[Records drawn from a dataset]
____________________
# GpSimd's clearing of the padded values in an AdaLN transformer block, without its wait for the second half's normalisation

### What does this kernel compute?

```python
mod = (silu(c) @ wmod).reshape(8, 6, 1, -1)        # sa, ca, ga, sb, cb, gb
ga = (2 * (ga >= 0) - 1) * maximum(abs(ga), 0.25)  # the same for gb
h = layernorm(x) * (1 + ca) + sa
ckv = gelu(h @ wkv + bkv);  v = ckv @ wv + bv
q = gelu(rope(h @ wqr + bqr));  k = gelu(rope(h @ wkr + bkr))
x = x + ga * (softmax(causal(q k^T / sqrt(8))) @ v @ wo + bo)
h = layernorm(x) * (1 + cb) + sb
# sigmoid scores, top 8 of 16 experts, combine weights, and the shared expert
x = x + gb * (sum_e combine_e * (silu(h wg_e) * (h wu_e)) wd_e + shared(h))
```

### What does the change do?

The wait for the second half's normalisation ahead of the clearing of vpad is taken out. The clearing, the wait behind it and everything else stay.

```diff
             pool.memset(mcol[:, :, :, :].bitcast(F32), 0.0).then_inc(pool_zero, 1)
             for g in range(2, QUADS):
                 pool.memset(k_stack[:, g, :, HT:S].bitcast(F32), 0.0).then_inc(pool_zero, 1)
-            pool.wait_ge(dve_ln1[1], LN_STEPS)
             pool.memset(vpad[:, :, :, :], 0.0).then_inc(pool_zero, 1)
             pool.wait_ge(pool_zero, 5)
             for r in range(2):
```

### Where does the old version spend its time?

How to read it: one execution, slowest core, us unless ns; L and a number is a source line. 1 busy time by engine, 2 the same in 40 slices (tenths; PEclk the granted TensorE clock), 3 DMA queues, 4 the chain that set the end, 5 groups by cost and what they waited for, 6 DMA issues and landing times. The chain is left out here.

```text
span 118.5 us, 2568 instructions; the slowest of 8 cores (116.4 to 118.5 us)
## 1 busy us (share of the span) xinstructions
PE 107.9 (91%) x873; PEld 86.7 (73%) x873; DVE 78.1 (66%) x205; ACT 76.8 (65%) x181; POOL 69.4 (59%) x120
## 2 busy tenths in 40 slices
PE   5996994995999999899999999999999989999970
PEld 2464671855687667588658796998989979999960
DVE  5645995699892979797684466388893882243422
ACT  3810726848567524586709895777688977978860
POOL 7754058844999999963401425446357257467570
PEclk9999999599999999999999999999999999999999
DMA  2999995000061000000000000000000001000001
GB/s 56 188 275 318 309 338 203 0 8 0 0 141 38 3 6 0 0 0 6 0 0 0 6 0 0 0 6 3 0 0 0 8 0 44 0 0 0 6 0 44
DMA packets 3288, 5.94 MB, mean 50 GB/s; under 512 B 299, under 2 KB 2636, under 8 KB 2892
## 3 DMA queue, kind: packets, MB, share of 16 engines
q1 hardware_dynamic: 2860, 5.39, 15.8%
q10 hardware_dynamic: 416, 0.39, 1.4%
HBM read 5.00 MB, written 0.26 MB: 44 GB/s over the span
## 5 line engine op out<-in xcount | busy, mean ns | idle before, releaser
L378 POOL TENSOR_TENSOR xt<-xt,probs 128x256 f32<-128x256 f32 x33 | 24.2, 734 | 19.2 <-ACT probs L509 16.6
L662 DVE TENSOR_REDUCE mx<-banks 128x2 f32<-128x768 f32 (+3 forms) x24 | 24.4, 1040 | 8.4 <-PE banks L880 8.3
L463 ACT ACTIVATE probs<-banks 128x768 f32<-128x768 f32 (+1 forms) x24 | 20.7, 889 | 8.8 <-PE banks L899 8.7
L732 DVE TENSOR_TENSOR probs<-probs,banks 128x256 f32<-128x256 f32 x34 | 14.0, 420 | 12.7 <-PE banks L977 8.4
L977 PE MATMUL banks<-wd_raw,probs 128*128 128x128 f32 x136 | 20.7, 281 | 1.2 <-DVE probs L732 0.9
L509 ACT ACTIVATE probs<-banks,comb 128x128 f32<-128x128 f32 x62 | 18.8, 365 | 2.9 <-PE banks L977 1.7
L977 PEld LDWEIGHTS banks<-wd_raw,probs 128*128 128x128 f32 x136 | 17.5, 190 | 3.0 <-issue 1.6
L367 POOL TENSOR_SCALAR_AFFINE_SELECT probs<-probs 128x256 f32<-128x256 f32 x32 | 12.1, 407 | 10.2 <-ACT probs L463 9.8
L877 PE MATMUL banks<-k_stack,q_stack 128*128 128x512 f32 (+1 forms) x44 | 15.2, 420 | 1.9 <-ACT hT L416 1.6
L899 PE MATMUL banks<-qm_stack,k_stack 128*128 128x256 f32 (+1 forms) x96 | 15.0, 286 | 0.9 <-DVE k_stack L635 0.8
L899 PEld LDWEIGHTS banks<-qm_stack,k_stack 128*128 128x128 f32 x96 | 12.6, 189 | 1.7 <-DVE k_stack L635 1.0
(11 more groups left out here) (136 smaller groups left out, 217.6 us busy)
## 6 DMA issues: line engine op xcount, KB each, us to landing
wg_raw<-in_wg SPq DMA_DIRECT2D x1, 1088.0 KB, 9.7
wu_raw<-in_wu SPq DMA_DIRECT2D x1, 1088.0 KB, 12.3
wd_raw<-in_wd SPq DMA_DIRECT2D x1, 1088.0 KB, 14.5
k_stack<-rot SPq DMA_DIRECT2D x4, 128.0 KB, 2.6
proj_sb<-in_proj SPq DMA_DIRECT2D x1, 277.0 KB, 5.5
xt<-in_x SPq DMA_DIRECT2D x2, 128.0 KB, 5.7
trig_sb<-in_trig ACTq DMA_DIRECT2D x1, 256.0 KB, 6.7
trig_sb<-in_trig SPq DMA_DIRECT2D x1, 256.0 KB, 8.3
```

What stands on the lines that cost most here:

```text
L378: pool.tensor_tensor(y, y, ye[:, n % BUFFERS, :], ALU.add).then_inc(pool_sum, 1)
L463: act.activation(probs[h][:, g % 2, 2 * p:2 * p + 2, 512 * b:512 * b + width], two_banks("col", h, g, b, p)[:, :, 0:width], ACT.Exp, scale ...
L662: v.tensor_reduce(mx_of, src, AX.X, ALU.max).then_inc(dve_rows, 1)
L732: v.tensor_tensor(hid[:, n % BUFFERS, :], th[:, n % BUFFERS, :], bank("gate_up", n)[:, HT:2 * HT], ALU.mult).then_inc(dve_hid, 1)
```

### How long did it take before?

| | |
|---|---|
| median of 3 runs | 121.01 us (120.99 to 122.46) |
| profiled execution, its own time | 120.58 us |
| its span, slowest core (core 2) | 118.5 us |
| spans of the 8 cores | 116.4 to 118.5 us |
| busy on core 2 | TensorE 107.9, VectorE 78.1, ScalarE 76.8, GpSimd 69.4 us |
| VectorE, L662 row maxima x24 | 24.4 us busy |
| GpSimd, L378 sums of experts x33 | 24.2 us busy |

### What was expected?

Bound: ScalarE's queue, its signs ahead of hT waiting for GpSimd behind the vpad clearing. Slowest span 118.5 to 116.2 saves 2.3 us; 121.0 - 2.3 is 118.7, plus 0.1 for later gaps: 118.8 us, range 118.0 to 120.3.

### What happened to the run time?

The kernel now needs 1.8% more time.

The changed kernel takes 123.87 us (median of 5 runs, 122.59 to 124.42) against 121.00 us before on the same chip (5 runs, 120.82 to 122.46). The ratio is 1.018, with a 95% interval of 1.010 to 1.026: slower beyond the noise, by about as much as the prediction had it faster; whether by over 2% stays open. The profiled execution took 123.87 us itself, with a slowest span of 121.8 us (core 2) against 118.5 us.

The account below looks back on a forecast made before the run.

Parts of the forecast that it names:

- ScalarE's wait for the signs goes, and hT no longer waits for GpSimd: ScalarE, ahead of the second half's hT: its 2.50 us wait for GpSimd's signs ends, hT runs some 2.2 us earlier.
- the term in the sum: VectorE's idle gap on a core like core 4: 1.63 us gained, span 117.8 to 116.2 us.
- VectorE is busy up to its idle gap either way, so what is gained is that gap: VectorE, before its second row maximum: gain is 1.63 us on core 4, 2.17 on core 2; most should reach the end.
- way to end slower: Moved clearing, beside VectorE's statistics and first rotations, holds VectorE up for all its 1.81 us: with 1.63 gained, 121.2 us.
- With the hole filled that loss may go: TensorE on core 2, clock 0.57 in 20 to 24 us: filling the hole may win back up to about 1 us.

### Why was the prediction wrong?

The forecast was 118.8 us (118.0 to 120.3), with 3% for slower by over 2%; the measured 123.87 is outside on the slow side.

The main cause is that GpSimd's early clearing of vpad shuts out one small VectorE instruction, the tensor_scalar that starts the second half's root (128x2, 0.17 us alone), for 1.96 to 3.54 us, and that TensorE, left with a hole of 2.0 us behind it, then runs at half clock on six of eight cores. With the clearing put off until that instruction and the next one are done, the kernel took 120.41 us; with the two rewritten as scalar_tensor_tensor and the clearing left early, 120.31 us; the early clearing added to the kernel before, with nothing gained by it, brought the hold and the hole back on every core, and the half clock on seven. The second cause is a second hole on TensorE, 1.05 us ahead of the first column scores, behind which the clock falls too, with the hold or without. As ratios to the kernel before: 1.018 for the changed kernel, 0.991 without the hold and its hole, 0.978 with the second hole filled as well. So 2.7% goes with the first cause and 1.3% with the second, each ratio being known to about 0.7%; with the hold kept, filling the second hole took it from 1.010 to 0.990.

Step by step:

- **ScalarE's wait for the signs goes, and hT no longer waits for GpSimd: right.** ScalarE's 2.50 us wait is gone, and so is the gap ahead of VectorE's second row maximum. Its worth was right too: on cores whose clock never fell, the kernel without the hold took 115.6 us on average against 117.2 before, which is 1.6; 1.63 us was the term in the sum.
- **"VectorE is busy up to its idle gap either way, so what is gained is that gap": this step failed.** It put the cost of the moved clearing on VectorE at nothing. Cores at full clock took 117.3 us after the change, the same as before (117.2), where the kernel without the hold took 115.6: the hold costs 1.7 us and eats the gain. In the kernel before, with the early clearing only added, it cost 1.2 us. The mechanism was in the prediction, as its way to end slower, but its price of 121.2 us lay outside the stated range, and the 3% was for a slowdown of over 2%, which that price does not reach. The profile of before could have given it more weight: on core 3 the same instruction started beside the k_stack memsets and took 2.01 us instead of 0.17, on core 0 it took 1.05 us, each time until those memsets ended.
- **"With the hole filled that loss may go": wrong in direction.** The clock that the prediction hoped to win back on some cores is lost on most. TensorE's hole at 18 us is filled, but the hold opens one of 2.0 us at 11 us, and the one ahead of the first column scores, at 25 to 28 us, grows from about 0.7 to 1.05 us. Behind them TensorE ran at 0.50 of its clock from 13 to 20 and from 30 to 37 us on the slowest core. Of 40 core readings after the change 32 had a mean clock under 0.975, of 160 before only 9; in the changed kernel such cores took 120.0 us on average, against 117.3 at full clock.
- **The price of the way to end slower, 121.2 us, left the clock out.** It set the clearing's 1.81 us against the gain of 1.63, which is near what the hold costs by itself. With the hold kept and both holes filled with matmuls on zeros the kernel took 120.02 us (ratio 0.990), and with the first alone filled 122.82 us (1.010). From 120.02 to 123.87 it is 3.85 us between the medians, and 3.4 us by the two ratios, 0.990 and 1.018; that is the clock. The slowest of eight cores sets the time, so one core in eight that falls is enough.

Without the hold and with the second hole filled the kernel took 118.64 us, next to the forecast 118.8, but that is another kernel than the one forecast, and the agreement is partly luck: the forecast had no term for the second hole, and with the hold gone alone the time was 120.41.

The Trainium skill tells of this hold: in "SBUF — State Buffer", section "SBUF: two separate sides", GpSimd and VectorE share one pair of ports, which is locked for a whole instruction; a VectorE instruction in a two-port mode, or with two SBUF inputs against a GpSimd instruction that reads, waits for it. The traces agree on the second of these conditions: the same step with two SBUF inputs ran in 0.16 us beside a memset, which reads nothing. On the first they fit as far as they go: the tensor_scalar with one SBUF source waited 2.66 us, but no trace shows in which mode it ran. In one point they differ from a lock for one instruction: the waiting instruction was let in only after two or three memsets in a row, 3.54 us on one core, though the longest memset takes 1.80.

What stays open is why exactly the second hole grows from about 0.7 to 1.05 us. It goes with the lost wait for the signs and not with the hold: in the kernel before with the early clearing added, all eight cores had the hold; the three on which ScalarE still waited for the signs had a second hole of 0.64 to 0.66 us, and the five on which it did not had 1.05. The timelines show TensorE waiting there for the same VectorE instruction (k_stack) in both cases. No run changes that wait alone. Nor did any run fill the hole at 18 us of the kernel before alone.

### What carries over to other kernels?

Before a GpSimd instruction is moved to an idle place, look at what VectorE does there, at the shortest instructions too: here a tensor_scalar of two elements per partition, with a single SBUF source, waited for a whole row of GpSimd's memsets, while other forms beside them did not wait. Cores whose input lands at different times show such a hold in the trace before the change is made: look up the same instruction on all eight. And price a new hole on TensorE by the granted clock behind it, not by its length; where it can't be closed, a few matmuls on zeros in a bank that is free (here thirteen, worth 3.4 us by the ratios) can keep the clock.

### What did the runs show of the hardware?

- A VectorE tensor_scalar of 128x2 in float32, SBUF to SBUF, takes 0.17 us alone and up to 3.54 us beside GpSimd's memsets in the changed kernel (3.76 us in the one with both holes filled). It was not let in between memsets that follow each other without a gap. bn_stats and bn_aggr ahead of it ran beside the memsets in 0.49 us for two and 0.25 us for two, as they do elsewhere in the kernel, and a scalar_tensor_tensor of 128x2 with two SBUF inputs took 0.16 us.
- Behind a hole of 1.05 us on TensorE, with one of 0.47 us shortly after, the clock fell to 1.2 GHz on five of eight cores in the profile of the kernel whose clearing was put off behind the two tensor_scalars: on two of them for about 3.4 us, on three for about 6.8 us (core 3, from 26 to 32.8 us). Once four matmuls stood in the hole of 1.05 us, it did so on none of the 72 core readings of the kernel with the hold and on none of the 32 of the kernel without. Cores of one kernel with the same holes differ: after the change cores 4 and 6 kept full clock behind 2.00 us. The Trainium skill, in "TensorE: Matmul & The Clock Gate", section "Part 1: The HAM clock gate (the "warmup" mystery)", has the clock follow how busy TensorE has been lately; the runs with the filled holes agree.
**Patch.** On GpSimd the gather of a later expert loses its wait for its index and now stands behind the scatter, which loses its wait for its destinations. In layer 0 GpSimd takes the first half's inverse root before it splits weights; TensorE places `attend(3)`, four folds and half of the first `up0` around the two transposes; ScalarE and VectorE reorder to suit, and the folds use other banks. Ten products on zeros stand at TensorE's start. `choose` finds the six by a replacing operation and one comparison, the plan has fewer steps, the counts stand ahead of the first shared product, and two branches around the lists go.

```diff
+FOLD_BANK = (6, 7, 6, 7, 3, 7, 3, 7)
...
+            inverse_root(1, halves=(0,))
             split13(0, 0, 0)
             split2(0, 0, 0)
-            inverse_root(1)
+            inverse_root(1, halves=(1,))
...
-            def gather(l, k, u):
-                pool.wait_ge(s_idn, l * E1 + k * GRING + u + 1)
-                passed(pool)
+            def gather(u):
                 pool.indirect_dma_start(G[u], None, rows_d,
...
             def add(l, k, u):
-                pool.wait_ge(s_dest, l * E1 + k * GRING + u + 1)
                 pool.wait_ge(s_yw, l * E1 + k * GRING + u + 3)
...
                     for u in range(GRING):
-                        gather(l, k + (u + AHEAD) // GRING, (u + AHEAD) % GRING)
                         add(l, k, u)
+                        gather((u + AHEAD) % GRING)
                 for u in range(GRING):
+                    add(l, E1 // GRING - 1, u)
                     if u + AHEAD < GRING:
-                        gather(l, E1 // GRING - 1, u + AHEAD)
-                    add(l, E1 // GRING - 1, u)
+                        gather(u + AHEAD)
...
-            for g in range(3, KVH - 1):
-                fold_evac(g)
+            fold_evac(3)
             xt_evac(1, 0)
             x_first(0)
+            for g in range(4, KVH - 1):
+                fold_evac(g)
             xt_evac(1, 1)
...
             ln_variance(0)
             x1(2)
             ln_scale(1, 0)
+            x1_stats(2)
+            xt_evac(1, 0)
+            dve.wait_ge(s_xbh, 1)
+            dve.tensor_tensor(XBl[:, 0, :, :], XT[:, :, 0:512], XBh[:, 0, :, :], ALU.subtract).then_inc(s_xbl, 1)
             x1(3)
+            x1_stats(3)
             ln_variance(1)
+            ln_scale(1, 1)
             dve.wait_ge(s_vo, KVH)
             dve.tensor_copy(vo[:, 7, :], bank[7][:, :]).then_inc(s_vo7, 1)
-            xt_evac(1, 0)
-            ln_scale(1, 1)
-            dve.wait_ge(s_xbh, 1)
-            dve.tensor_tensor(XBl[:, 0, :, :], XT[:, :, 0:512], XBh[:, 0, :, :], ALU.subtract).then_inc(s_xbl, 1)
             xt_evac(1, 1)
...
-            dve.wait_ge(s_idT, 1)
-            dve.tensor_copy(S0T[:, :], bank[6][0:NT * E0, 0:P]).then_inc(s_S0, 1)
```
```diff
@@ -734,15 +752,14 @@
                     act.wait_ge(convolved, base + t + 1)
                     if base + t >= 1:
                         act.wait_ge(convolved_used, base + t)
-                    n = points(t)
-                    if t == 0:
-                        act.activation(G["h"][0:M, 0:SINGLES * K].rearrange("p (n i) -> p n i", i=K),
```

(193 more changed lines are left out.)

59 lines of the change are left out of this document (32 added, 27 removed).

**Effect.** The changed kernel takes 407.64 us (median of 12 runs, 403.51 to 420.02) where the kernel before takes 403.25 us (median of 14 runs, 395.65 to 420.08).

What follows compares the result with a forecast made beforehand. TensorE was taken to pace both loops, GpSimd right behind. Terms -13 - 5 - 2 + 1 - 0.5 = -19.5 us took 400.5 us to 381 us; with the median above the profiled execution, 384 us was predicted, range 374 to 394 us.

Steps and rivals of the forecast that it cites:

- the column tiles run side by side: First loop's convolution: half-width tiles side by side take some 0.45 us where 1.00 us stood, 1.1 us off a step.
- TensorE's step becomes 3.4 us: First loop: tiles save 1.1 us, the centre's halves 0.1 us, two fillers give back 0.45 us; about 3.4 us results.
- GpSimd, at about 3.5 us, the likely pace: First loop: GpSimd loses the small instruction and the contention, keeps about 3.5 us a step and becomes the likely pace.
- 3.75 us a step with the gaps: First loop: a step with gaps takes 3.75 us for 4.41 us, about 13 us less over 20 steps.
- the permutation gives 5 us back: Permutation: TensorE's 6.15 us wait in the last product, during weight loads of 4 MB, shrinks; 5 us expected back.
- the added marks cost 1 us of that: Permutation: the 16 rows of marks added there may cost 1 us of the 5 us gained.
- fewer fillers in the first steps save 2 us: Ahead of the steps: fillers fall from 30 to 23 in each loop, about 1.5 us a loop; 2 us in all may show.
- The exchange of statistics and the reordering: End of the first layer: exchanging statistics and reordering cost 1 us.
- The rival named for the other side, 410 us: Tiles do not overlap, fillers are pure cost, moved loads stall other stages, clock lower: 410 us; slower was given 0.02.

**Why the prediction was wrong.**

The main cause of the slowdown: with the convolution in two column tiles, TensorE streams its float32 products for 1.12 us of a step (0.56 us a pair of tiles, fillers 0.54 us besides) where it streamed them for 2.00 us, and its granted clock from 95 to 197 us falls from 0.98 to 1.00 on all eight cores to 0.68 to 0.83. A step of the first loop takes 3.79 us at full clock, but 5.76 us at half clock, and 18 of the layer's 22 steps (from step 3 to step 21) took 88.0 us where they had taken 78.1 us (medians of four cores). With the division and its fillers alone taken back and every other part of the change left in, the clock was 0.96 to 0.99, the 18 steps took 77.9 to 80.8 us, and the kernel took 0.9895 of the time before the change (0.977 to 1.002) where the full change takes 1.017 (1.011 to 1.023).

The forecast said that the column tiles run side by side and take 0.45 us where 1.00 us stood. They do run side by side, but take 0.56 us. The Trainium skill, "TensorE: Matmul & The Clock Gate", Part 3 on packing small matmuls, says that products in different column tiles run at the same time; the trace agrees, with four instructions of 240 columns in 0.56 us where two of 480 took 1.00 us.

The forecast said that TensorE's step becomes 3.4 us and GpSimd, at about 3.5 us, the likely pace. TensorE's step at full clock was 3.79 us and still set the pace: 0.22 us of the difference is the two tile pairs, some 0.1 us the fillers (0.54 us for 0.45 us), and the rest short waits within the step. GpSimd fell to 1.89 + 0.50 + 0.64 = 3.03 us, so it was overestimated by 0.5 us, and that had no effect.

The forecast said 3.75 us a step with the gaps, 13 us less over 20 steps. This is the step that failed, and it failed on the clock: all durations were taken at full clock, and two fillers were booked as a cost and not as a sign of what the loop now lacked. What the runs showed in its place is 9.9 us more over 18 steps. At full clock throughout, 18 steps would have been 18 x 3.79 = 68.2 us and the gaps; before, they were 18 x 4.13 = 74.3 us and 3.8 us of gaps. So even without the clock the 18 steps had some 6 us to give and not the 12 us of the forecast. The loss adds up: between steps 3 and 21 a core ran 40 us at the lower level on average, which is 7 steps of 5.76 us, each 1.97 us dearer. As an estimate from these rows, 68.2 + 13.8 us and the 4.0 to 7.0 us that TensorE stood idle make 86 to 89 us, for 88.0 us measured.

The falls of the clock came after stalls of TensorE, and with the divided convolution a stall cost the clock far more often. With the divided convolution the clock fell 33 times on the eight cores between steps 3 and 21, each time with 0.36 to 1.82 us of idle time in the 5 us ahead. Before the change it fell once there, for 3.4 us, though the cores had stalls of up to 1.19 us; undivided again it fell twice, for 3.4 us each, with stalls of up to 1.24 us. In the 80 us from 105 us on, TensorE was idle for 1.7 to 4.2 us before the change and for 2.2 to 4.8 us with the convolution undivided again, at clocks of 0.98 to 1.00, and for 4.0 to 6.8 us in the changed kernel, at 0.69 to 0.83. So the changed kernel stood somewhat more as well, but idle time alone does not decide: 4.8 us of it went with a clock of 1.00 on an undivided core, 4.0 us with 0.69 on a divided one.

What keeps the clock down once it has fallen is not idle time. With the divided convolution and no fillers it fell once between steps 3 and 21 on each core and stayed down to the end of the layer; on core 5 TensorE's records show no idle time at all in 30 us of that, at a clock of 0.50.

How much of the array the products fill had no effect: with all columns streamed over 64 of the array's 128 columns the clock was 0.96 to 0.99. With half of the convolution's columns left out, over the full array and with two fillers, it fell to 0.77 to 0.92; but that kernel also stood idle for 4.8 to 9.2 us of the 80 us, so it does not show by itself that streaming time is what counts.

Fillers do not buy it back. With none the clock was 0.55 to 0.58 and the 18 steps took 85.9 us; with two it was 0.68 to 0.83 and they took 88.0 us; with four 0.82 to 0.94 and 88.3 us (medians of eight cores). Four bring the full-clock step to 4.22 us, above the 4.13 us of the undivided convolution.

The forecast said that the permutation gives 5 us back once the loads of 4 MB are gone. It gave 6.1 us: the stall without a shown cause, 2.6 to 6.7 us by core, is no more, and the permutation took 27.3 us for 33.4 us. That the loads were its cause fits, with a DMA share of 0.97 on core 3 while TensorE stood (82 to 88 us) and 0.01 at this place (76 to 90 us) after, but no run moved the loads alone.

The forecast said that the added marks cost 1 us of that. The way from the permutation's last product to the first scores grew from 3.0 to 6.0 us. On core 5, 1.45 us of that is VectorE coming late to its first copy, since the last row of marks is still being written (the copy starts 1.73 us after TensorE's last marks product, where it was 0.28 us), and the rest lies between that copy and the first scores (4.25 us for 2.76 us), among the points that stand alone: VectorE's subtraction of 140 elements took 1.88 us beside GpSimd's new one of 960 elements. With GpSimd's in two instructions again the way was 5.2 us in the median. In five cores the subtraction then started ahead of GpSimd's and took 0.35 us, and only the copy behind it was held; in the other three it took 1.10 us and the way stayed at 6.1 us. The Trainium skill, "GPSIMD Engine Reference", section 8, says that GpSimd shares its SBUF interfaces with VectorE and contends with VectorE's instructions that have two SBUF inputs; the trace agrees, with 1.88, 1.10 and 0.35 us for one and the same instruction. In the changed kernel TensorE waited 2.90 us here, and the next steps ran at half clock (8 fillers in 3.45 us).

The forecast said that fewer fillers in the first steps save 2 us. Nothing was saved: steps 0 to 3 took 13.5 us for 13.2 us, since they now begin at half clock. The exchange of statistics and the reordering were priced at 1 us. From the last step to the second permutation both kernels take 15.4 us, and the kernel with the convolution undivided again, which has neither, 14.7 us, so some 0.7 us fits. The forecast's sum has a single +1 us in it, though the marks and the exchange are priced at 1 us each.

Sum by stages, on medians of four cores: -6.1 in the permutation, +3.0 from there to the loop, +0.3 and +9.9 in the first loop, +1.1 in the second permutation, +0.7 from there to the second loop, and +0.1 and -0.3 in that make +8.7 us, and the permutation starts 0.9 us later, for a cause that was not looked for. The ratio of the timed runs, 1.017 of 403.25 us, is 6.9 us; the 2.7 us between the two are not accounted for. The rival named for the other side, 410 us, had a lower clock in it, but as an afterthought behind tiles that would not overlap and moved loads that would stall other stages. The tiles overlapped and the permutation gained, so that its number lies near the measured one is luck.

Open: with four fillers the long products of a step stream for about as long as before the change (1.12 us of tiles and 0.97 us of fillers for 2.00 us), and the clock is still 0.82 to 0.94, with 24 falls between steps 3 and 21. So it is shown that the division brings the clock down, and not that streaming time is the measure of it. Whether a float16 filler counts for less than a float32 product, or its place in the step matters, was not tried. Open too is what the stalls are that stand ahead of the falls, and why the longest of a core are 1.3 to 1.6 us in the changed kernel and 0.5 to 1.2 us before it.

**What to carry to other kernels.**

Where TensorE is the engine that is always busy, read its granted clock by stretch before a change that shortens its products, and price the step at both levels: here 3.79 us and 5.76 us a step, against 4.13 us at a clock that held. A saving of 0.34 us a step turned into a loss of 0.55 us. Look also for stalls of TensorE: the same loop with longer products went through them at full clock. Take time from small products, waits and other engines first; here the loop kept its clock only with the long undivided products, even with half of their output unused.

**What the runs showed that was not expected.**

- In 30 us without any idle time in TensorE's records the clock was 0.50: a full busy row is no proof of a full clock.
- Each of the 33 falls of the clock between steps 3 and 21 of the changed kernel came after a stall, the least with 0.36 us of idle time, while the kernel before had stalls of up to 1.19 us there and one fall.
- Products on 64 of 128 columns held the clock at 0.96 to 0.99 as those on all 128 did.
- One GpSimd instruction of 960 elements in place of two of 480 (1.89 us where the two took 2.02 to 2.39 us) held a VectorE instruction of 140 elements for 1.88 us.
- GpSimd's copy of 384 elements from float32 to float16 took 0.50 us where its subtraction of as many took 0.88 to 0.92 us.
____________________
TASK BRIEF: In your answer, include only the lines above starting at the line that holds "- The rival" and ending at the line that holds "prediction was wrong.**", copied exactly.

EXERCISE OUTPUT:
- The rival named for the other side, 410 us: Tiles do not overlap, fillers are pure cost, moved loads stall other stages, clock lower: 410 us; slower was given 0.02.

**Why the prediction was wrong.**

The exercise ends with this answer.